Rent-to-own News

Rent-to-own News - Retail fights for swipe fee cap

May 25, 2011

From the moment he took the reins of the National Retail Federation a year ago, Matt Shay has been intent on increasing the sleepy trade association’s Washington footprint to match the industry’s economic importance.

So it’s perhaps no surprise, according to Politico, that for his first campaign he’s wading into one of the hottest lobbying battles in town: the swipe fee debate.

Retailers and merchants — who supply one in five U.S. jobs and account for about two-thirds of the nation’s economic activity — are pushing lawmakers to oppose legislation sponsored by Sen. Jon Tester (D-Mont.) that would delay new rules proposed by the Federal Reserve to limit how much banks, credit unions and other financial services companies can charge merchants who accept debit cards.

Shay’s campaign is a 60-day sprint to July, when the rules are slated to go into effect. The federation has already spent more than $1 million and expects to spend hundreds of thousands of dollars over the next few weeks airing radio ads in the states and hitting Washington with print and radio messages.

“We’re going to spend a lot of money, but we’re not going to spend nearly as much as the banks,” said Shay, the federation’s president. “You want to peak at tournament time if you want to win the championship. You don’t want to peak early. That’s why [the campaign is happening] now.”

But the financial services industry, which supports Tester’s legislation, sees the retailers’ campaign as an attack on a politically unpopular industry aimed at cutting millions of dollars in costs for big retailers at the expense of banks.

“This is the oldest Washington trick in the book. If you want to raise your own profile and your popularity, you pick an embattled industry and you launch gratuitous accusations at them,” said Trish Wexler, a spokeswoman for the Electronic Payments Coalition, which represents banks, credit unions and payment networks such as Visa and MasterCard. “Running an ad slapping at Wall Street to try to gain political leverage is not going to change things at the end of the day.”

The retailers’ radio ads are playing in about 10 states, including Montana, West Virginia, North Carolina, Maine and Missouri. And on Monday, the federation launched a similar, inside-the-Beltway print campaign.
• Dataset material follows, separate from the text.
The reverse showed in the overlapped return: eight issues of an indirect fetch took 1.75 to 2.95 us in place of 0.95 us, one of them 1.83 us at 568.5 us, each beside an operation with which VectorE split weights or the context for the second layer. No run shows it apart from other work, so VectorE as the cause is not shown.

A Montana radio ad aimed directly at Tester says, “Two out of every $100 we spend in stores or online go to the credit card industry. Debit card swipe fees charged by Visa and MasterCard and big banks are 10 times higher than the cost of processing paper checks. Sen. Tester knows this, but he’s helping the big banks delay debit card swipe fee reform. Sen. Tester says he’s for the consumer, but Tester lets the big banks swipe our money.”

Banks’ average swipe fee is 44 cents per transaction. The draft rules would cap that at about 12 cents per transaction, according to retailers, who say they would pass on the savings to consumers.

There are no guarantees that merchants will, in fact, pass on the savings, but NRF’s top lobbyist, David French, said “retailers are very competitive” — even cutthroat.

“If you cut a retailer’s costs, they’re going to drive that back in consumer value as fast as they possibly can,” he said.

The value could come in the form of lower prices, free shipping or — at higher-end retailers — more sales staff and better customer service.

Banks, though, aren’t convinced.

“This is why they’re spending millions of dollars on a campaign? To pass along the savings to consumers? I don’t buy it,” Wexler said.

Besides, Wexler argued, that’s not how the economics work. When money is shifted from one industry to another — in this case, from the banks to the merchants — the parties on the receiving end pass on much less of the savings to their customers and are much slower to do it. The parties losing the money — in this case, the banks — pass along the full cost to consumers almost immediately, she said.

“Consumers will lose,” Wexler said, “because they’re going to end up paying more on their cards than they will save in any kind of benefit at the register.”

The average swipe fee is about 1 percent of the sale amount, she said. And capping the fee at 12 cents a transaction means banks would earn the same fee on a case of beer as a flat-screen TV — even though the fraud costs alone are exponentially higher on the TV.

Debit cards offer convenience and security to merchants, she said.

“When retailers accept debit cards, they make more in sales. They reduce expenses like bounced checks that they can never recover,” she said. “This is a value to their business that is well in excess of the penny on the dollar.”

The banks have also been out in force on the airwaves. Since February, the Electronic Payments Coalition has launched a seven-figure campaign in 25 states that includes a mix of TV, radio, print and online advertising, she said.